SUJET III : Commentaire — Pascal, Pensées (Justice et Force)
Introduction
Dans ce fragment célèbre des Pensées, Blaise Pascal analyse le rapport entre justice et force dans l’organisation politique. Il met en lumière un paradoxe : la justice sans force est impuissante, mais la force sans justice est tyrannique. Comment concilier ces deux exigences apparemment contradictoires ?
I. L’impuissance de la justice seule
“La justice sans force est impuissante” : Pascal constate que le droit, aussi légitime soit-il, reste lettre morte s’il ne dispose pas des moyens de se faire respecter. Face aux “méchants”, la justice désarmée est “contredite”. Cette analyse réaliste rejoint celle de Machiavel : en politique, les bonnes intentions ne suffisent pas.

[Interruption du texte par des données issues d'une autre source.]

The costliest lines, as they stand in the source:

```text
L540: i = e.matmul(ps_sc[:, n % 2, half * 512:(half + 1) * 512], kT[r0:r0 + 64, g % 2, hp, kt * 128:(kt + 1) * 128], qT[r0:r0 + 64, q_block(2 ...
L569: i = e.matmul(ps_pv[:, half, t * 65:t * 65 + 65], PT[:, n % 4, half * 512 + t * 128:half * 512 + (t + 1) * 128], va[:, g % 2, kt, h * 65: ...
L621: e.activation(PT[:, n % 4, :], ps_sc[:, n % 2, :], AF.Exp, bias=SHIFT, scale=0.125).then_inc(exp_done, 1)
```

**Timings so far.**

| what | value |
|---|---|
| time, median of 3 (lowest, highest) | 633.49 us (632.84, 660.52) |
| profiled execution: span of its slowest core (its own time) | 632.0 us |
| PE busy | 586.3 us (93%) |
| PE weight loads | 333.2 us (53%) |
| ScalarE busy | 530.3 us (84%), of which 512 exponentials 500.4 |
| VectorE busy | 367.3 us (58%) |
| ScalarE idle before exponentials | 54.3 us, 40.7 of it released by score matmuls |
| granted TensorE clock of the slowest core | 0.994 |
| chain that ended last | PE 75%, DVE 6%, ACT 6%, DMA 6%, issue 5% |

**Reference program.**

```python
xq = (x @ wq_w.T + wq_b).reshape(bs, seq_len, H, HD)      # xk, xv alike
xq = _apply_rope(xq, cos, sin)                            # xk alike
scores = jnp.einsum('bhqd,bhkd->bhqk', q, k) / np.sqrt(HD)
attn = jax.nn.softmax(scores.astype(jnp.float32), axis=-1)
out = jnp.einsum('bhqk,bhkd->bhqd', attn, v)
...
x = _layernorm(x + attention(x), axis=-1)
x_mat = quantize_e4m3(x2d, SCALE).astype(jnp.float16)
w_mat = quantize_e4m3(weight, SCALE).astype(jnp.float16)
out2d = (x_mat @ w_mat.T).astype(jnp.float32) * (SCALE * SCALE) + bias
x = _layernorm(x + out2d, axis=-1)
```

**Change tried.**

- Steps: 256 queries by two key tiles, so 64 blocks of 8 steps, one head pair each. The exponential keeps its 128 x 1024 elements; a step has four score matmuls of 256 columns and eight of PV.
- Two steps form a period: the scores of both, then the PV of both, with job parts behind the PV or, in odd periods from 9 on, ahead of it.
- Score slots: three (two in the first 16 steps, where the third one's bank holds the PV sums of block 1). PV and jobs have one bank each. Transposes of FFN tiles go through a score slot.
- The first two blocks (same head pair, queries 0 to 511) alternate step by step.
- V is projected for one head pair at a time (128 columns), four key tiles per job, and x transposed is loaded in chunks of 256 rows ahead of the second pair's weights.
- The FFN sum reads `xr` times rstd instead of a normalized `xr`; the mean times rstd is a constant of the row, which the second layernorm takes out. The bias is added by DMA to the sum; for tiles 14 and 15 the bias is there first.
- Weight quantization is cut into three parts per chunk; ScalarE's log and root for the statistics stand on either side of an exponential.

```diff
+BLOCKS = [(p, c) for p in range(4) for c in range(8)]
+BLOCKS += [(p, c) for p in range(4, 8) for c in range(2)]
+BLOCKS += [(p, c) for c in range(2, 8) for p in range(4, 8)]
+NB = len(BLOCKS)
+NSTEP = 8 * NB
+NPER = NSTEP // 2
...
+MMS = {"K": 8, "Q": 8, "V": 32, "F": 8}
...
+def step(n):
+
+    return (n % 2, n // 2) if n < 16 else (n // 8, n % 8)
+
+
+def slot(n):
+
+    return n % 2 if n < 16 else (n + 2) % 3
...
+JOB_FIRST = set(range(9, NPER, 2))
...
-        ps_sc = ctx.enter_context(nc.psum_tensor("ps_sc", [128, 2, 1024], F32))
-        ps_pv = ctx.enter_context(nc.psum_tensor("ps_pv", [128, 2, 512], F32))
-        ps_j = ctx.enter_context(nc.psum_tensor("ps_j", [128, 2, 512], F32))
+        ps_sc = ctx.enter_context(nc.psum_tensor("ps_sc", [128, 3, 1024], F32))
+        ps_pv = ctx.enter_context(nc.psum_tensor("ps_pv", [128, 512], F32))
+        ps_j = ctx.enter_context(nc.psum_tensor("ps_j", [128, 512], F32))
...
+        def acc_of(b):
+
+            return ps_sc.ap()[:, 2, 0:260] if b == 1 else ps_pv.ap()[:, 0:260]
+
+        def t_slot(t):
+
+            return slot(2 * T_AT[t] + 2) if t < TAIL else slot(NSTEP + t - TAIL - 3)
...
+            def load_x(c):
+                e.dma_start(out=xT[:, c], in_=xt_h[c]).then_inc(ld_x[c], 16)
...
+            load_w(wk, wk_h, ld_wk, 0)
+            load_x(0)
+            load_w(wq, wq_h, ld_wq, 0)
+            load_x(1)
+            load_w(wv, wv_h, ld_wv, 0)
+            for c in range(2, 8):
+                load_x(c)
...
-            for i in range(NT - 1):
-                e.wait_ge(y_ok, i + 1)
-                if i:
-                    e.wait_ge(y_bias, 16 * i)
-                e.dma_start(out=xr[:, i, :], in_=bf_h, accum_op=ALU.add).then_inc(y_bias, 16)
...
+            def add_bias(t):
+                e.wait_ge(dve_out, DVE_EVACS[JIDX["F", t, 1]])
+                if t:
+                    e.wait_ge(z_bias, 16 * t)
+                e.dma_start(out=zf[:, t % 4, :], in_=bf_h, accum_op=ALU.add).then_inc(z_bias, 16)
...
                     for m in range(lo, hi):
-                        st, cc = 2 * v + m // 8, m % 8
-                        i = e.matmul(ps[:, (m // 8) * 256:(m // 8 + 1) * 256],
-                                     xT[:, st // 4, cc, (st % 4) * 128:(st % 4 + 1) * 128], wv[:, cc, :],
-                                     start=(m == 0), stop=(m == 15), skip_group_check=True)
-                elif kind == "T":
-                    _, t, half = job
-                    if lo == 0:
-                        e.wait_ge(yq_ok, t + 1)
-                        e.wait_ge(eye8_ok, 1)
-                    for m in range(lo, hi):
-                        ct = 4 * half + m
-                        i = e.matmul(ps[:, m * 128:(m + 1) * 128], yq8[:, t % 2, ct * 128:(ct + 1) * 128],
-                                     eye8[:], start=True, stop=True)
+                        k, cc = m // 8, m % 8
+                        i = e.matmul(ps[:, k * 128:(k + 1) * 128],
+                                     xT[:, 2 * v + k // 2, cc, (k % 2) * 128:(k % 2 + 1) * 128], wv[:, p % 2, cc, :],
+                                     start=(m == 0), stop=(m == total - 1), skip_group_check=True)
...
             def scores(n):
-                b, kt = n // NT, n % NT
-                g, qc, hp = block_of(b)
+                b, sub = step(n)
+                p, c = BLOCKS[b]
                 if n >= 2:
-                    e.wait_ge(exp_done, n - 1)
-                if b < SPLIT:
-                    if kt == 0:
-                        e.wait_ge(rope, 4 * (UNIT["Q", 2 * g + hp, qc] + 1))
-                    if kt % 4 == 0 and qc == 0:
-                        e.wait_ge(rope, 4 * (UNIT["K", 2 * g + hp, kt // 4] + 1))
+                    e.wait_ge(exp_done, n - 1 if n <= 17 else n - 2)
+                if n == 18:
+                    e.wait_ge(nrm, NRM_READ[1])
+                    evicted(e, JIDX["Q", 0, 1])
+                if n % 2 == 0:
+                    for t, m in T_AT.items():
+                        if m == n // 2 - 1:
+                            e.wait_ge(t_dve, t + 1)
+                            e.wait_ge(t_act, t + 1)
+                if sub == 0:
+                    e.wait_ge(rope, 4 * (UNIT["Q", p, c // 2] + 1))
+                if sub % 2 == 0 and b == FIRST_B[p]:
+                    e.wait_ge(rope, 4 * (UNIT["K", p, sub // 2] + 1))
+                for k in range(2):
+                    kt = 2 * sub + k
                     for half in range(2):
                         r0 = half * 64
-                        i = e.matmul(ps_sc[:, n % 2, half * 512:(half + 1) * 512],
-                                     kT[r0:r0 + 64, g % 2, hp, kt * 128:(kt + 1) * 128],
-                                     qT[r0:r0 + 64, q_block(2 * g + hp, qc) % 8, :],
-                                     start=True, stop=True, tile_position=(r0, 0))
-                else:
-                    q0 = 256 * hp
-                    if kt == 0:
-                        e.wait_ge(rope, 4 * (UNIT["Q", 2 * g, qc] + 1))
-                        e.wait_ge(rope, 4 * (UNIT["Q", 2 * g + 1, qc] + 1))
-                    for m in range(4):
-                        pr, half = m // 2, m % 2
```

II. L’illégitimité de la force seule
“La force sans la justice est tyrannique” : la pure violence, même efficace, manque de légitimité. Elle est “accusée” par la conscience morale. Un pouvoir qui ne repose que sur la contrainte ne peut durer car il suscite la révolte. Hobbes lui-même reconnaissait que le Léviathan doit assurer la sécurité pour être obéi.
III. La nécessaire union
“Il faut donc mettre ensemble la justice et la force” : Pascal propose deux voies : “faire que ce qui est juste soit fort” (idéalisme) ou “faire que ce qui est fort soit juste” (réalisme). La seconde voie est plus aisée mais dangereuse : elle risque de légitimer n’importe quel pouvoir établi.
Intérêt philosophique
Ce texte pose le problème fondamental de la philosophie politique : comment fonder un pouvoir à la fois efficace et légitime ? Pascal, en bon augustinien, suggère que cette conciliation parfaite est impossible dans un monde marqué par le péché. L’État de droit moderne tente pourtant cette synthèse : la force publique au service du droit.